Reputation: 697
Currently I am porting an existing C# Windows 8 / iOS app to Android (with Xamarin).
I used a lot of async/await for file IO, dialogs, network, etc…
What happens when the app is paused/suspended during an await call? Under Windows and iOS there are two possibilities:
In both cases, there is no memoy leak, there are no changes in control flow.
However, under Android, an Activity can be destroyed and recreated while the process stays alive. In my understanding of async/await this means:
Are my assumtions true?

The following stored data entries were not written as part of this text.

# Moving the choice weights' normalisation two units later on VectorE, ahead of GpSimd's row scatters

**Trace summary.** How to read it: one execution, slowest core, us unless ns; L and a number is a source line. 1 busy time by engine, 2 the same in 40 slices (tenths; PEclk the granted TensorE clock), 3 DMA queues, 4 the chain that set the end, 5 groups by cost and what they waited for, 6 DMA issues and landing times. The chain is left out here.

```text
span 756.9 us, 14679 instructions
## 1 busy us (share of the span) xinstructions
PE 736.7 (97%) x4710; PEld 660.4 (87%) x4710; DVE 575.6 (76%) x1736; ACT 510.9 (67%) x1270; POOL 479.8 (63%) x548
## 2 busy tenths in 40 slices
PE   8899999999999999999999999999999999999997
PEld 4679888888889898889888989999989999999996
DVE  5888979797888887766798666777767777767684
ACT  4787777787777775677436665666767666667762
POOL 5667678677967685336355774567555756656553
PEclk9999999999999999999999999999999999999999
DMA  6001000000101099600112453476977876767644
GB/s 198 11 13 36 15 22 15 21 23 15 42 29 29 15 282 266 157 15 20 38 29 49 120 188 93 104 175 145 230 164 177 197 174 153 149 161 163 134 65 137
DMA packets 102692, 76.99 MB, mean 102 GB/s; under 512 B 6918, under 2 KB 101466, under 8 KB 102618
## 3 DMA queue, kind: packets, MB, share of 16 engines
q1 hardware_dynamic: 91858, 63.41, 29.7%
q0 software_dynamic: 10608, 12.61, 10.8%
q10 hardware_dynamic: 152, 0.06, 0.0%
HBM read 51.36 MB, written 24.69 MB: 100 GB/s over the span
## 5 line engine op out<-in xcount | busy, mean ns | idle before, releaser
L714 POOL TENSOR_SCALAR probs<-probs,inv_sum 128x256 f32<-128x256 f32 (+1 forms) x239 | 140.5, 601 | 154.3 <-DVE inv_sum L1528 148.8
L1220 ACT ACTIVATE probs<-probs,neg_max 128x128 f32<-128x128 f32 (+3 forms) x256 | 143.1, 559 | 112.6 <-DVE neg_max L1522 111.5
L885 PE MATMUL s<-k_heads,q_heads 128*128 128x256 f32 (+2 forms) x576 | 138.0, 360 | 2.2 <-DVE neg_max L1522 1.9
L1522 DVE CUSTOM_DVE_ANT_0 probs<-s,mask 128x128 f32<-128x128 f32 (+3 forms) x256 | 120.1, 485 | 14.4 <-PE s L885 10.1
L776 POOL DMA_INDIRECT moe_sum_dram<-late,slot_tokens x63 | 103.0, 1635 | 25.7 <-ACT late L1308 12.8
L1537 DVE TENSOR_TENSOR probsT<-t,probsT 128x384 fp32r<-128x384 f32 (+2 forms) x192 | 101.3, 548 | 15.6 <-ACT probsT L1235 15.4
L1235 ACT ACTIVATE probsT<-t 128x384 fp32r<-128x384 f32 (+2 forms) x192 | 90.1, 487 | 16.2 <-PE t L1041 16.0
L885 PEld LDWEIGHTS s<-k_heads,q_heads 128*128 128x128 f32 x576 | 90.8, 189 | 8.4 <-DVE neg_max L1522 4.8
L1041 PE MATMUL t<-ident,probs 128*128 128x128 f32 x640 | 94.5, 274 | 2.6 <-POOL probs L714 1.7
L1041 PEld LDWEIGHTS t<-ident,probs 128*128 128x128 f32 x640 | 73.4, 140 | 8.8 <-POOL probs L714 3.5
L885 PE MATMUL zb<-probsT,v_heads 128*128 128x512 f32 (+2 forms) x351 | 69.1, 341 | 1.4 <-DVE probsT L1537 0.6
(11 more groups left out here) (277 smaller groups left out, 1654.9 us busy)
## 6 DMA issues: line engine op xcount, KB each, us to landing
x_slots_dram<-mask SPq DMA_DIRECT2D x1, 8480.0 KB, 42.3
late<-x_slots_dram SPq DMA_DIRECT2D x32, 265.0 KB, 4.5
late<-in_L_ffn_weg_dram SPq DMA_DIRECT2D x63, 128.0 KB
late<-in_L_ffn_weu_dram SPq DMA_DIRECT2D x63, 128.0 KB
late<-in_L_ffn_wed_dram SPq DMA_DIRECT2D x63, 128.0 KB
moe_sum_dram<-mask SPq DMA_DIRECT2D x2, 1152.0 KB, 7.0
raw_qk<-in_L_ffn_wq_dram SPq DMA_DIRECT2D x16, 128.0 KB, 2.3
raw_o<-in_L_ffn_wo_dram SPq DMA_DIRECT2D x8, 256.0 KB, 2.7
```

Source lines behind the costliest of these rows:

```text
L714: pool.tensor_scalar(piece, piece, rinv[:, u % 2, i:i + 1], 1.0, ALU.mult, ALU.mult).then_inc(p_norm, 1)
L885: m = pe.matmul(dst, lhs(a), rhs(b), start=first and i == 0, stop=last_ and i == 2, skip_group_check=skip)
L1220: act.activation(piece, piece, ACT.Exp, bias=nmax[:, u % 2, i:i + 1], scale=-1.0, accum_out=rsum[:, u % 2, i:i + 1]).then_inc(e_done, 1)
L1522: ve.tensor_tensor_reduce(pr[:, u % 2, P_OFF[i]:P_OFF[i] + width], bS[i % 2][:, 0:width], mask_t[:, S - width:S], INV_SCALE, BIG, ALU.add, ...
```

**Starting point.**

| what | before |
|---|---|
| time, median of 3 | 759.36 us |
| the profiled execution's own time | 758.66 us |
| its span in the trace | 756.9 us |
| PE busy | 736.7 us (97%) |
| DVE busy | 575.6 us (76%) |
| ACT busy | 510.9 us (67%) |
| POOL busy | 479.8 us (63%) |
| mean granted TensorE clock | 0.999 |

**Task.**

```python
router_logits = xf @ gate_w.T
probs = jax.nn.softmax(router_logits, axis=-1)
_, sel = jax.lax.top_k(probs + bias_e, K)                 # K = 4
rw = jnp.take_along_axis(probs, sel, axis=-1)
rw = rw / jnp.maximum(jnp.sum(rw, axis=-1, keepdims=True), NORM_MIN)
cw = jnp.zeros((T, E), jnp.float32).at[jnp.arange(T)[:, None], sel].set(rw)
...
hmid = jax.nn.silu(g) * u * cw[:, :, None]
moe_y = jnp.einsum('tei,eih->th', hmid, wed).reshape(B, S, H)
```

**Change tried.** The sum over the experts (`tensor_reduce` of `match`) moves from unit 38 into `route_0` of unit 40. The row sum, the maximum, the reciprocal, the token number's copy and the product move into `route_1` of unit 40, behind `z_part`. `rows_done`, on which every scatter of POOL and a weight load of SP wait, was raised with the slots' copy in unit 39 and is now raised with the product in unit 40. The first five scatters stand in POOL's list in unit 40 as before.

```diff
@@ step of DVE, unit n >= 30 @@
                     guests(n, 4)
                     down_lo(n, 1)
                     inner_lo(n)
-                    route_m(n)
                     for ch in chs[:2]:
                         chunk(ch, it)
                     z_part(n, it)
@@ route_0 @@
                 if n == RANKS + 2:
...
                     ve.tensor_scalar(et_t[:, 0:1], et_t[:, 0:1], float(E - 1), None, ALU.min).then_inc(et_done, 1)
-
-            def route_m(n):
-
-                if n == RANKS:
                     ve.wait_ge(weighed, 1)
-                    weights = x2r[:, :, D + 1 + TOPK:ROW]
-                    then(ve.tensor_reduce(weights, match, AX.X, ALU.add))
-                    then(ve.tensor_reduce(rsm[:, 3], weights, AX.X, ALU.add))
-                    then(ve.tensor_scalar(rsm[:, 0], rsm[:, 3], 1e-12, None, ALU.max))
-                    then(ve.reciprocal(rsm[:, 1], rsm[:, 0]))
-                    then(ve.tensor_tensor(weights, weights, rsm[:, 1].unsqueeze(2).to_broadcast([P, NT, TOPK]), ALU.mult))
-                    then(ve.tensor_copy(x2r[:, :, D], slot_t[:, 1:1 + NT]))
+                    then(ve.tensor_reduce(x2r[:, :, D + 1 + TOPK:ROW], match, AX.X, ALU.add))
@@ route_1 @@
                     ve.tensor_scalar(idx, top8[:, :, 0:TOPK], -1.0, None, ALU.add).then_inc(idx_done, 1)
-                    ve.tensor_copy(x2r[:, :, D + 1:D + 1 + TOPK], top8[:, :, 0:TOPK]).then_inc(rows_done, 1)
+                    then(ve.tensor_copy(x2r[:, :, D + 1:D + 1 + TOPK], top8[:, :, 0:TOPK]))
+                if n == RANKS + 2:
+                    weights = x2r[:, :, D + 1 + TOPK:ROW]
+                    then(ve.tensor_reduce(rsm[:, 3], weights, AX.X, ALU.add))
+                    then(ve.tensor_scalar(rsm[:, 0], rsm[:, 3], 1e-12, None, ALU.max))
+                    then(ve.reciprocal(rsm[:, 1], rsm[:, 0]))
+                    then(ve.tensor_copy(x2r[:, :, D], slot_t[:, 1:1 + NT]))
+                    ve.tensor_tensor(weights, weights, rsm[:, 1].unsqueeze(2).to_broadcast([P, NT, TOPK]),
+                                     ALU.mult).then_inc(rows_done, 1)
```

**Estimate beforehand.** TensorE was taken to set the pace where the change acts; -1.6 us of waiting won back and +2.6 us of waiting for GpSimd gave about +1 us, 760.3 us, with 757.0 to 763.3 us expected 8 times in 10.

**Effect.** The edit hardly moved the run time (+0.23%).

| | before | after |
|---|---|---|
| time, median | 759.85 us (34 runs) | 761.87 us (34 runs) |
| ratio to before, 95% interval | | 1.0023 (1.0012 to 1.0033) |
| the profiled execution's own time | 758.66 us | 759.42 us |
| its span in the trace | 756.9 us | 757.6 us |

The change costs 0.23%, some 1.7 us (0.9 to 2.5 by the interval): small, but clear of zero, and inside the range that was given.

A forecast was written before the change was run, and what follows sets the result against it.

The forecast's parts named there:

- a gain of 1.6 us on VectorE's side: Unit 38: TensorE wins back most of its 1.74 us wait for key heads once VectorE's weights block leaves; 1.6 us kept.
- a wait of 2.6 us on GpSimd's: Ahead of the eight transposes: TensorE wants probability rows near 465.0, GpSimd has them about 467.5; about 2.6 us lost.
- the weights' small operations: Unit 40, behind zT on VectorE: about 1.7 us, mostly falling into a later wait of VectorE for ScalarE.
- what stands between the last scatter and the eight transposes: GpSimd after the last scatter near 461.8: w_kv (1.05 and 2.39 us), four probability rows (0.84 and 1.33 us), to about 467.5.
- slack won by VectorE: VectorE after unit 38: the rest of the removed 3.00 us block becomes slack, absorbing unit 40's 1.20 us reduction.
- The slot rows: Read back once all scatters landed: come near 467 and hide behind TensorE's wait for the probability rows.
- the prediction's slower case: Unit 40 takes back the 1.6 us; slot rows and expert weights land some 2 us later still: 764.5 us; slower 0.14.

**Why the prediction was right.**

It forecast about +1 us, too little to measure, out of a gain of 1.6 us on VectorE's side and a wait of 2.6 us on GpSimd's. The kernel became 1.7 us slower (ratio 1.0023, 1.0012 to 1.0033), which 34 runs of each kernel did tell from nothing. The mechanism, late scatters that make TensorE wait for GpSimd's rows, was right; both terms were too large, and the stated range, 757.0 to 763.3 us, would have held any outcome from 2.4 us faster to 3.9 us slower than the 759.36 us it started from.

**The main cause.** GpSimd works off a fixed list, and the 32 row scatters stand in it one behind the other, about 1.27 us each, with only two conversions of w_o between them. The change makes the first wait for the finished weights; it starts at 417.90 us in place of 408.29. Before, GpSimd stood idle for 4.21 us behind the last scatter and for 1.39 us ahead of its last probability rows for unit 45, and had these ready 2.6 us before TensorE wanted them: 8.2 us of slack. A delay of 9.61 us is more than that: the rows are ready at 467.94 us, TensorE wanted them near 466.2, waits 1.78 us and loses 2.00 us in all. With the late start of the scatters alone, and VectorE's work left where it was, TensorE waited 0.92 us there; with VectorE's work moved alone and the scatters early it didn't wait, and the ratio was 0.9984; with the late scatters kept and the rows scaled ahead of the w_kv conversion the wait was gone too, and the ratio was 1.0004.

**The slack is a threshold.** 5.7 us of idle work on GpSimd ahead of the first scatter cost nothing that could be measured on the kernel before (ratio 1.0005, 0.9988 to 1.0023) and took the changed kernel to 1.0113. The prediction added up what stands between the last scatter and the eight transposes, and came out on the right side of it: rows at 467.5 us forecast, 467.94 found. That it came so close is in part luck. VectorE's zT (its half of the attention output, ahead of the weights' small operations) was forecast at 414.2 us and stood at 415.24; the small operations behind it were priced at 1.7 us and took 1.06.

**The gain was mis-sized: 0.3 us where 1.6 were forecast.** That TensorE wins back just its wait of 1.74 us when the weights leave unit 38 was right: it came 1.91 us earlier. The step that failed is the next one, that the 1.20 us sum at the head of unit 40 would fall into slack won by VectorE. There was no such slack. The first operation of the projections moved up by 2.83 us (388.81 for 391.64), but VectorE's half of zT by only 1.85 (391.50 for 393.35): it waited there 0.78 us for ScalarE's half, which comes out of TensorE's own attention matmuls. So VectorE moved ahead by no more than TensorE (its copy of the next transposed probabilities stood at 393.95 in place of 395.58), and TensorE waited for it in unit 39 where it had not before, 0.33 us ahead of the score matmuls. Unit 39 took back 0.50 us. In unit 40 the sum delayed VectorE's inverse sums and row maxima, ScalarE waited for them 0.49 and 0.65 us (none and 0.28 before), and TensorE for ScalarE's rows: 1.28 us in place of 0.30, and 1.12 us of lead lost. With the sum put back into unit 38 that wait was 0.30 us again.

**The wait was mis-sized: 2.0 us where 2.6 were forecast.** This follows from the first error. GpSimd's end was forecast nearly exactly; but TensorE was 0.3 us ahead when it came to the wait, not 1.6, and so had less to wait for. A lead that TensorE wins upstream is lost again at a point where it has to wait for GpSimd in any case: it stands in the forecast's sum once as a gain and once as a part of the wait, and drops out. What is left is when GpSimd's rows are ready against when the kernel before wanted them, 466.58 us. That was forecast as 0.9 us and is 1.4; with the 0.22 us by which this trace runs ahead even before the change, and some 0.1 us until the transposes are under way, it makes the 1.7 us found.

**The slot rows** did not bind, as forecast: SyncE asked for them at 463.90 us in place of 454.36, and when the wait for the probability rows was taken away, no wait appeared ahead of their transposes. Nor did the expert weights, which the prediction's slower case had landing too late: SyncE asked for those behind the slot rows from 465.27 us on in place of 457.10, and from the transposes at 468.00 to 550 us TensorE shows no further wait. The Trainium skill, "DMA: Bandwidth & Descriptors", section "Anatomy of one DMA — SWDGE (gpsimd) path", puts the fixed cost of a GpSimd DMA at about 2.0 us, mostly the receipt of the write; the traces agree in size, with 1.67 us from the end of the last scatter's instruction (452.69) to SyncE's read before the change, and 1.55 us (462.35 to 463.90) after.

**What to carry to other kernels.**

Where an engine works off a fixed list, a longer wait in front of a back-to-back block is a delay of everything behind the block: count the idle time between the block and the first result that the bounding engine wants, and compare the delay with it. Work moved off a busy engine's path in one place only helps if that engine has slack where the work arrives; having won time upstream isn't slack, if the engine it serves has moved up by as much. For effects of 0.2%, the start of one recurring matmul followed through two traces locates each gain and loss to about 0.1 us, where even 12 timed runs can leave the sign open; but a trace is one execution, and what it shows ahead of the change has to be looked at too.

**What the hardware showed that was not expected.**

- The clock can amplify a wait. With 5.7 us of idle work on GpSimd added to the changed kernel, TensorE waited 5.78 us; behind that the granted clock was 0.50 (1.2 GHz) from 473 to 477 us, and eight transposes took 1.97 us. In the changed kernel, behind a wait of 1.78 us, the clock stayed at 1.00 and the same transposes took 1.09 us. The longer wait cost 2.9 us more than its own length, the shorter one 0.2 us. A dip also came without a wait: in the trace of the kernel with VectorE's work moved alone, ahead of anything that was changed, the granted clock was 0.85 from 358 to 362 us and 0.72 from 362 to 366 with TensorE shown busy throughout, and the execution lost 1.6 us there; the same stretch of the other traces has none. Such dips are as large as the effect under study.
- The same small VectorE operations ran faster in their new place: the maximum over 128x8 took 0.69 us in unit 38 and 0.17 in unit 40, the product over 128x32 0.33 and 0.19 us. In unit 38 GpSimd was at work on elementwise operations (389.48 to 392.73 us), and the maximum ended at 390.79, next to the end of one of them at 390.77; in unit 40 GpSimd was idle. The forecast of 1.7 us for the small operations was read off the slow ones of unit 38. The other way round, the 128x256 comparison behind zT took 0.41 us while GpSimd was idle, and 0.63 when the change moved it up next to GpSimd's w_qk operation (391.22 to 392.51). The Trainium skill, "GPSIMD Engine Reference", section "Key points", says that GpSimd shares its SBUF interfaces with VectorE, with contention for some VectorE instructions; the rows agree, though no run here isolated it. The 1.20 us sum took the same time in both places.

If yes, what can be done? (without making the program as complicated as before of the invention of async/await)
Upvotes: 6
Views: 3440
Reputation: 2308
An Android Activity is guaranteed to call OnPause before the activity is deactivated/destroyed and OnResume when it starts up (see http://developer.android.com/training/basics/activity-lifecycle/index.html).
How about if you had a CancellationTokenSource available from your Activity. Then in OnPause you can call Cancel and then use:
try
{
// Your async code
...
}
catch (OperationCancelledException e)
{
}
See also http://msdn.microsoft.com/en-us/library/jj155759.aspx for cancelling async tasks.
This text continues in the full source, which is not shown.